(AIM OF THE EXERCISE): Answer with a number only: how many lines of the data contain "went"?
BEGIN
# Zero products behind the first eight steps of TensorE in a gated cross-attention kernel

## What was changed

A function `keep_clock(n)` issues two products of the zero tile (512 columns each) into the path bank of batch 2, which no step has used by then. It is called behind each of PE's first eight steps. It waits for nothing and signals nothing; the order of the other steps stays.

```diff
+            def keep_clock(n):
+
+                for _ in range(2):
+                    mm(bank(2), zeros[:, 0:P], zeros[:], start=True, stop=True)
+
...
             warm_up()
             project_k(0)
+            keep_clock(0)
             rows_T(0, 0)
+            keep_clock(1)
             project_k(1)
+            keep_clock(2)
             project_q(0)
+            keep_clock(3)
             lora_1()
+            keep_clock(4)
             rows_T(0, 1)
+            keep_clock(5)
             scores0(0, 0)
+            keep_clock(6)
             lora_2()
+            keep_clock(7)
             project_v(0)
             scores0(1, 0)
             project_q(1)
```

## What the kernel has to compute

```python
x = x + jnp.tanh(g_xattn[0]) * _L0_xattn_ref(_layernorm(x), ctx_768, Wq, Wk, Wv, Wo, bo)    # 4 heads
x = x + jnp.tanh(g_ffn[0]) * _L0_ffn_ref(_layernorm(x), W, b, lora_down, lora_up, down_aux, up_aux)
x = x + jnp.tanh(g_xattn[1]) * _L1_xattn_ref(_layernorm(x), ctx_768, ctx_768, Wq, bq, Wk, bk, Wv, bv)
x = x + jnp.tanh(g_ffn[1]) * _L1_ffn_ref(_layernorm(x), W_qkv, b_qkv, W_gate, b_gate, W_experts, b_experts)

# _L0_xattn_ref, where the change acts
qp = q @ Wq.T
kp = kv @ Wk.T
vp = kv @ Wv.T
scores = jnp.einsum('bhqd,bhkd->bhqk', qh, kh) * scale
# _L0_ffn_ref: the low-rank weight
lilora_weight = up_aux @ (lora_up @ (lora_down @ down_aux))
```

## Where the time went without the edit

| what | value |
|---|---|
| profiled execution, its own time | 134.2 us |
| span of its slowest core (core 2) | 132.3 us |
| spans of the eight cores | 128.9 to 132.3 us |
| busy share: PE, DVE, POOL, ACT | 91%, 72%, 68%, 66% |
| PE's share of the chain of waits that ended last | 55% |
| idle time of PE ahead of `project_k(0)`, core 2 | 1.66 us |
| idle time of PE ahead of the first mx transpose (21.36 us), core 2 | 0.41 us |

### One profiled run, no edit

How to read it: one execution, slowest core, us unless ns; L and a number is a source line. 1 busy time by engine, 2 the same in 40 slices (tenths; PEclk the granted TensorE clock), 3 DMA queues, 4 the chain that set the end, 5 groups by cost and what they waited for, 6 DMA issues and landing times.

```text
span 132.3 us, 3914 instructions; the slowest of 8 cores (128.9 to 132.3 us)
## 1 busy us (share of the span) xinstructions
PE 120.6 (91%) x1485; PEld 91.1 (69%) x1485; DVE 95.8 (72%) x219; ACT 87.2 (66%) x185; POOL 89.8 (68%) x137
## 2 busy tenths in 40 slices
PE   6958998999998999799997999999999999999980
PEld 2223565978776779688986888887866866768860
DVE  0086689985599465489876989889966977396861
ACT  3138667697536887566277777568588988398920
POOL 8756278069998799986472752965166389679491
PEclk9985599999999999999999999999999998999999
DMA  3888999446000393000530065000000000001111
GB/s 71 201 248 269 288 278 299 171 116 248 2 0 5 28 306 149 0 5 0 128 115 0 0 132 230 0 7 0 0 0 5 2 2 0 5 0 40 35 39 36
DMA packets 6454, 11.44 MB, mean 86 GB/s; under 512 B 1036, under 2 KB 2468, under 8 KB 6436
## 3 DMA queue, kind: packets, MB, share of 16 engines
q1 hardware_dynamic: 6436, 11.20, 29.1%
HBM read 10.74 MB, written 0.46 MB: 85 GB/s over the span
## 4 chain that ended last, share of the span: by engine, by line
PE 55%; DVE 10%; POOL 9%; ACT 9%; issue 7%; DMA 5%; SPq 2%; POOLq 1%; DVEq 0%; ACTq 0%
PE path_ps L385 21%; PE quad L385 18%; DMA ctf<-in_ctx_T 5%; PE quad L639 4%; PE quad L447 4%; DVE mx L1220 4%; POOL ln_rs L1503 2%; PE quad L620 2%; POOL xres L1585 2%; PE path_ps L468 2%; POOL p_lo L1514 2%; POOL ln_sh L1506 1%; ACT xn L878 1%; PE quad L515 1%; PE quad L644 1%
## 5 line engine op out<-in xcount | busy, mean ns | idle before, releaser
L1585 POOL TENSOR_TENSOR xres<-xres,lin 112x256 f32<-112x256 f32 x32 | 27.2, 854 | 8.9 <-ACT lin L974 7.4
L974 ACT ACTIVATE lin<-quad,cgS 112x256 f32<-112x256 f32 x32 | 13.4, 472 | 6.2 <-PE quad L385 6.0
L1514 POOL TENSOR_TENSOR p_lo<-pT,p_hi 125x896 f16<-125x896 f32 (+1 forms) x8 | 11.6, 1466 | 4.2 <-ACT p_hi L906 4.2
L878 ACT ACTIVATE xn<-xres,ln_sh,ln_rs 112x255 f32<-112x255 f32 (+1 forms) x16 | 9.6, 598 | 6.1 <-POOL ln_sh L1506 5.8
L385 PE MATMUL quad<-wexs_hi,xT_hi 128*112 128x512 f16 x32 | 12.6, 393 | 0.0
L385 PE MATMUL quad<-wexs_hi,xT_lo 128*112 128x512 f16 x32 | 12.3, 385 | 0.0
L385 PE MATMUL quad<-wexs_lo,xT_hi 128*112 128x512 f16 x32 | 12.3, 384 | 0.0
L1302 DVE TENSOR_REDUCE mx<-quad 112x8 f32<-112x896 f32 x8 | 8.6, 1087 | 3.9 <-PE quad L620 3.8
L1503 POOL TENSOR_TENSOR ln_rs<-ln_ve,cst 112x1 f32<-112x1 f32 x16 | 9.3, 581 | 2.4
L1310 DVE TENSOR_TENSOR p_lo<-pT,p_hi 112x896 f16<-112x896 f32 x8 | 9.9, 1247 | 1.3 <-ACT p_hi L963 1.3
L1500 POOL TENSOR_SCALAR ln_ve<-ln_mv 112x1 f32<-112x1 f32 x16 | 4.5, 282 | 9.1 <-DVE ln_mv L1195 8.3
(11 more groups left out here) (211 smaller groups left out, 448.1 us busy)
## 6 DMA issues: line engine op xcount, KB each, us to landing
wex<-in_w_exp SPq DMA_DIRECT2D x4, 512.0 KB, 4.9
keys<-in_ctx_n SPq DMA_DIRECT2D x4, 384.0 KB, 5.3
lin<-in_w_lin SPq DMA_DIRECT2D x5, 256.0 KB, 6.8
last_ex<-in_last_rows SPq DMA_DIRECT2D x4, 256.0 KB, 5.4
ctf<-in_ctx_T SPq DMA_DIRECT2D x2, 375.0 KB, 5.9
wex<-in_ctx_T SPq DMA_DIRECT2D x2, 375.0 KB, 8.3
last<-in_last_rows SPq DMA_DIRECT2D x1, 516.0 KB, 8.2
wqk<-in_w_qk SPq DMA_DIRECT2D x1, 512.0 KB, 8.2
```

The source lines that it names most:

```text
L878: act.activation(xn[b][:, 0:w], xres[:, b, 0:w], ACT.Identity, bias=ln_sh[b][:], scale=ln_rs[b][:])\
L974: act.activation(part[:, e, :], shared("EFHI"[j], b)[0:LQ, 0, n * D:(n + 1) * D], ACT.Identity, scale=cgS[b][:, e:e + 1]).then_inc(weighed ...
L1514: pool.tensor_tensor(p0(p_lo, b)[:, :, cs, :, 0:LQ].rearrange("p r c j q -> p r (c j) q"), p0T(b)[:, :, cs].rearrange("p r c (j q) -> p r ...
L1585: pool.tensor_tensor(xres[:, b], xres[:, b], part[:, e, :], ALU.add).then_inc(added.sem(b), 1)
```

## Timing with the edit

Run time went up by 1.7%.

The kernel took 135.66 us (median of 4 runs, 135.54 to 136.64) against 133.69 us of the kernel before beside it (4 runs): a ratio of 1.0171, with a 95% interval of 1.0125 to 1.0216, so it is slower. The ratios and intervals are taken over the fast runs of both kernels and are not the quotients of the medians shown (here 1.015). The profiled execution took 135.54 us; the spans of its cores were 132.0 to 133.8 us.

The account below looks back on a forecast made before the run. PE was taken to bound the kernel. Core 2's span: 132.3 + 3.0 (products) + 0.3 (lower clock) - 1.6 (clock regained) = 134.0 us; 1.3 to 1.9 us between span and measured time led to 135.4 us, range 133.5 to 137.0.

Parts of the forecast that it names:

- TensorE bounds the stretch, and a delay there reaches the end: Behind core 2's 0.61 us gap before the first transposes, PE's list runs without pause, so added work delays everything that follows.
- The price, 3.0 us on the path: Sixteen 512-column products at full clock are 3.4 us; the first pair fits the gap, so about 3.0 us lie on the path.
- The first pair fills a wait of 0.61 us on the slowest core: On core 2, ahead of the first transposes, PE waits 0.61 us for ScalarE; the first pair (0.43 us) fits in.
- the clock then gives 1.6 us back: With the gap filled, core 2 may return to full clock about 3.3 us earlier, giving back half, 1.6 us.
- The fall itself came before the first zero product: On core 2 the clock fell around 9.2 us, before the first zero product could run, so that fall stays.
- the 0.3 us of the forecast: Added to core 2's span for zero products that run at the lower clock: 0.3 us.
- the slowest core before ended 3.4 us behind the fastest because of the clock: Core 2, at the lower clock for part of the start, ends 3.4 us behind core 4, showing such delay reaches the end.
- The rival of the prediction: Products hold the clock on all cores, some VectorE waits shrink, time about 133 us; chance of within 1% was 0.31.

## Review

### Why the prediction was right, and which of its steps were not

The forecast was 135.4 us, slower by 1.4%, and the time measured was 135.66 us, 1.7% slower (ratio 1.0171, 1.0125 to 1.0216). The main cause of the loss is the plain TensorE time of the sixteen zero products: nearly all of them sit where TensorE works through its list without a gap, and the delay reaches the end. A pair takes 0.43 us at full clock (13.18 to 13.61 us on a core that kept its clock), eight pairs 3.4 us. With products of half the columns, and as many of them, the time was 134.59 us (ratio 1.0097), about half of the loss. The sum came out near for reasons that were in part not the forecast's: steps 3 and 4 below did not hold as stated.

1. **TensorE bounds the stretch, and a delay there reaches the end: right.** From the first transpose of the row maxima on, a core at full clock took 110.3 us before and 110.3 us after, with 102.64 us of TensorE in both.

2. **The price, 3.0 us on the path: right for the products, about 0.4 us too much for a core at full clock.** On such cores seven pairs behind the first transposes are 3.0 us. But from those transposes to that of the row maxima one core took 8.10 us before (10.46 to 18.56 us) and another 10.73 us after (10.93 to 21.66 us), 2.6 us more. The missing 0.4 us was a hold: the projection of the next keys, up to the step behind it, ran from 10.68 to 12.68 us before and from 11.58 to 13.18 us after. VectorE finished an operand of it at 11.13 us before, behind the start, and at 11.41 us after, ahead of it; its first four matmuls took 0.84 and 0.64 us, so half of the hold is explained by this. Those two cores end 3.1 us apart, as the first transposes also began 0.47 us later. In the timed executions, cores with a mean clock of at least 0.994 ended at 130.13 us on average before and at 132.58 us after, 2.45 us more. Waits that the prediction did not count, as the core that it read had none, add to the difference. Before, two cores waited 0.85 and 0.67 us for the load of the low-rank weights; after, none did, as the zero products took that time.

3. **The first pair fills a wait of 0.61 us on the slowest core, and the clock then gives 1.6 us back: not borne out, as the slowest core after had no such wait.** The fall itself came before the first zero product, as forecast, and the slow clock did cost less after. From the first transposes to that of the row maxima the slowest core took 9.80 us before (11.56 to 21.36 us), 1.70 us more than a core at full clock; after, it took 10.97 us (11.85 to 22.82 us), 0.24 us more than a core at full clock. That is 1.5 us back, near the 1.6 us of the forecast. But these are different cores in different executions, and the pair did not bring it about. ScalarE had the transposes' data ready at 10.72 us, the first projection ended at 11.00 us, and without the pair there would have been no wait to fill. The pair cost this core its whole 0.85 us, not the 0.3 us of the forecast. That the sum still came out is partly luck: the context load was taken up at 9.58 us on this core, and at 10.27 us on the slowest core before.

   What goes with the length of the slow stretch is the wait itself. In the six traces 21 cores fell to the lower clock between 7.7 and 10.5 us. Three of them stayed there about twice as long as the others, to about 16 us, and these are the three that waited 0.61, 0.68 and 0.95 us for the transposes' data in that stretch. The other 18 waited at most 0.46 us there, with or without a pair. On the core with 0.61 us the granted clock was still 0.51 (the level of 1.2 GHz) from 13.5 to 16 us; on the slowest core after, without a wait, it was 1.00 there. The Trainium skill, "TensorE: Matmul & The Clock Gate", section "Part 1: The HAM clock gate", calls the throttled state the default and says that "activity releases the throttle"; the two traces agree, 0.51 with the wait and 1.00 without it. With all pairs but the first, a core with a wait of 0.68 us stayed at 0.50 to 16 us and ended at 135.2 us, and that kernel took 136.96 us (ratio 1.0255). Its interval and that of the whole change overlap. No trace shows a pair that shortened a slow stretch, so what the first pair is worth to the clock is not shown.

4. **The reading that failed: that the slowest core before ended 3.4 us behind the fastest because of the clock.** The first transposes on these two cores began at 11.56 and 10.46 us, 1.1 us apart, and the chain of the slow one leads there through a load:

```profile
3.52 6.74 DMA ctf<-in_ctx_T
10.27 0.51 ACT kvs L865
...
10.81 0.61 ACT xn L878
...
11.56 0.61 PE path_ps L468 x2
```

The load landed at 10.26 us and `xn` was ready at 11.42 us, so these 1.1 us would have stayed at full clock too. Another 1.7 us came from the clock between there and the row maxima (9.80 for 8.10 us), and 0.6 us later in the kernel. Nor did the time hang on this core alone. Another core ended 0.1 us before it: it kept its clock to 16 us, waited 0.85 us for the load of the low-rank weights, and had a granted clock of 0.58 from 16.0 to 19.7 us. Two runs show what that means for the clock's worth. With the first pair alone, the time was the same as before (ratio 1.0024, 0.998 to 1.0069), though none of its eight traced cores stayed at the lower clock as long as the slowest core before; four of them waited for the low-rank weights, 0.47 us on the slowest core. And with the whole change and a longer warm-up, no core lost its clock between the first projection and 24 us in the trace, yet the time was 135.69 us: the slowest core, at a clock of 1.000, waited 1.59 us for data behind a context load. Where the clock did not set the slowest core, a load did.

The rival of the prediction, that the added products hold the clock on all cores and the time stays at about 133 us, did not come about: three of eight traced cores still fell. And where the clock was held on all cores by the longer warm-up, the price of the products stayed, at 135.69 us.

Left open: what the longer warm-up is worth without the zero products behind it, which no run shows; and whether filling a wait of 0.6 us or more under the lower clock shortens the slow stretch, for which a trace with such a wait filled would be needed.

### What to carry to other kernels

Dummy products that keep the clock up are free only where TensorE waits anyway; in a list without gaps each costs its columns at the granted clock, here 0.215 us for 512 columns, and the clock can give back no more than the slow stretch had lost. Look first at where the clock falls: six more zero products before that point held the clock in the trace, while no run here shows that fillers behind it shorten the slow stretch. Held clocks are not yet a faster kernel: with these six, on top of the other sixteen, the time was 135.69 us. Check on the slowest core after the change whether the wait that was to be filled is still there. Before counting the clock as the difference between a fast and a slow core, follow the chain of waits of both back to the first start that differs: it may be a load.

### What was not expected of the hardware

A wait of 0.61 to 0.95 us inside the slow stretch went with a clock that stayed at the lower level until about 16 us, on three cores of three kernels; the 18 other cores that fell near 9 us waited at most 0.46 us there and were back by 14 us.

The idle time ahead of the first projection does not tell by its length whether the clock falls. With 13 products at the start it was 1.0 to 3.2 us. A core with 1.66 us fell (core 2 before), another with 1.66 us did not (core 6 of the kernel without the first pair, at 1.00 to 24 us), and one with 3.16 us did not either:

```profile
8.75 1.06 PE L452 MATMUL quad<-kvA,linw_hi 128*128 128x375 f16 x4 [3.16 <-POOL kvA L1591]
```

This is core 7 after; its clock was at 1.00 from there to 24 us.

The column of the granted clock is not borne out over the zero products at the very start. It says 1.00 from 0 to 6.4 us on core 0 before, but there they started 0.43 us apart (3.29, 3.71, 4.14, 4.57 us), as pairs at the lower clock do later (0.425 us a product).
END
(RESPONSE TO THE EXERCISE): 3